PH is something we learned to do very early on so that we KNEW what we were working with. PH plays such a big role in flavor on fruit wines and some cold weather grapes we work with.
No, it's not too late to take a PH reading. We use a meter because it's much more definitive---PH paper is just TOO ballpark. I would think that a pineapple wine should have SOME tartness to it--do you agree? If so, maybe a PH of 3.2 would be excellent. If it's too tart, it will take a lot of backsweetening to balance the acid. If it's not tart enough, it will taste very flabby. Like I said--I never made pineapple--but my instinct is to set the PH at 3.2
The reason calcium carbonate is used pre-ferment is because it takes it quite a bit of time to fall out--like 3 months--so that you don't have any chalky film or taste. Potassium carbonate is not a good choice for aromatic wines because it damages the aromatic profile--even a tiny amount of it. Calcium carbonate works best on cold musts, but since you are only using it to move PH and not to drop out tartaric acids, you can go ahead and dose the must now if you need to.
Check your PH--if it's around 3.2, I would say you're good. Don't over-do the calcium. If you do a search, you can find a calculations table for how much calcium carbonate it takes to move a PH a certain amount. I have to confess that we don't do it that way because we have so much experience using it for the fruits and grapes we work with.
Fermentation can sometimes look sort of slow, and yet be just fine. Some cultures are big foamers--many others are pretty quiet. Good luck--hope it turns out to be a good wine.

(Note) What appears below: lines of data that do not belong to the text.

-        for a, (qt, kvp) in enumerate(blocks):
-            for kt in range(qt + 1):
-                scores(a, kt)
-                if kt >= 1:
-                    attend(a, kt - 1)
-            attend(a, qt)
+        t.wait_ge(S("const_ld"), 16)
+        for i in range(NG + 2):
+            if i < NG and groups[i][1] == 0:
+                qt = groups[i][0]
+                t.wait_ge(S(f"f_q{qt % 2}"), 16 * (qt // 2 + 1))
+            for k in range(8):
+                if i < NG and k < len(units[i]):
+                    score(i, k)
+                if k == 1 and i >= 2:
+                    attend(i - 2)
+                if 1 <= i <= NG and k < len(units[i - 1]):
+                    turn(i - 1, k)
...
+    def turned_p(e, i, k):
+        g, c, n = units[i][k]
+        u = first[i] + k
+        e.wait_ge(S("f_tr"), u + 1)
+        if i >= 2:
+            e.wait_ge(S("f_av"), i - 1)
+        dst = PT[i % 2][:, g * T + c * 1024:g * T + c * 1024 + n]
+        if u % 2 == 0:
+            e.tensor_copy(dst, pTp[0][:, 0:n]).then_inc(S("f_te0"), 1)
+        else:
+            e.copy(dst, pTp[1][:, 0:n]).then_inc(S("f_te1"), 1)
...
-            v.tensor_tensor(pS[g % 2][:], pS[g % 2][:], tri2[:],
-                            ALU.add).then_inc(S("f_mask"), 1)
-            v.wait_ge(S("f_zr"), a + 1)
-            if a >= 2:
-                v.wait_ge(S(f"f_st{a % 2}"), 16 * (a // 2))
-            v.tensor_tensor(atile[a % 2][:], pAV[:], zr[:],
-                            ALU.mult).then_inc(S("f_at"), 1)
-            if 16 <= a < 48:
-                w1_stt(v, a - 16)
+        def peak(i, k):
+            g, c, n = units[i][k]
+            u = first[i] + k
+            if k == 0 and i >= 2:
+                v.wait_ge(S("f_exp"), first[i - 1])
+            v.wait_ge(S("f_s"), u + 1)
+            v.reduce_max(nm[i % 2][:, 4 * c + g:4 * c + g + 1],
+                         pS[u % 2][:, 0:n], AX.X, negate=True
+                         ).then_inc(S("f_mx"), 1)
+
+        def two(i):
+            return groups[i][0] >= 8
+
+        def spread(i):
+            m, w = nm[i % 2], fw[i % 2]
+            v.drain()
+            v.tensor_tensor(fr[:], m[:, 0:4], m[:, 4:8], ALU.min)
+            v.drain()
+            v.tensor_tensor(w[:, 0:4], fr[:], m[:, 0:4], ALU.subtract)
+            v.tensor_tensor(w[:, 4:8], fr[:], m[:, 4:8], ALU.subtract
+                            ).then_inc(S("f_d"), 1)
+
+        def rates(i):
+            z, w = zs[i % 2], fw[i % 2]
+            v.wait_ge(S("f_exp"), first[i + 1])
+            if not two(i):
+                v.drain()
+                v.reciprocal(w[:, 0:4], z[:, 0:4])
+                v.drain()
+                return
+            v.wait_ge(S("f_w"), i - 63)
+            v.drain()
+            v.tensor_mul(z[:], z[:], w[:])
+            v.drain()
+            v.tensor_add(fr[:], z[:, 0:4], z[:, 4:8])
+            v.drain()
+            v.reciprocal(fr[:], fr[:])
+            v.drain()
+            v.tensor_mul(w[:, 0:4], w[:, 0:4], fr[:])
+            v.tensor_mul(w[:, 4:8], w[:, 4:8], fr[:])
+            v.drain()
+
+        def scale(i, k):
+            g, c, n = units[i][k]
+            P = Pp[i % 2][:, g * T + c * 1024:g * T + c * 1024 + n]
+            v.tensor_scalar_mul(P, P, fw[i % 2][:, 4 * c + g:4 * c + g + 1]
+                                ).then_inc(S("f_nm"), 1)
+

Another tip on PH---it's a wise thing to get a good dose of pectic enzyme into the must on the first day in order to start fruit breakdown. Also add some meta to protect it for that first 24 hours of allowing the pectic to work. The reason for this is the PH reading will be more accurate because you'll have some of the fruit broken down and incorporated into your juice sample that you're testing. The second day is always the day of testing, adding sugar to set brix, etc. More work at the primary is a good to learn as a new winemaker. The primary is where you're designing the wine--do a good job here and you won't have to do acrobatics at bottling to try to fix wine flaws. Good techniques will give you good results and you won't get disgusted with a hobby that just never seems to yield good results.
Pectic enzyme will help in clarification too--especially on pulpy, hard to clear wines. Doubling the amount can work wonders for those types of wines.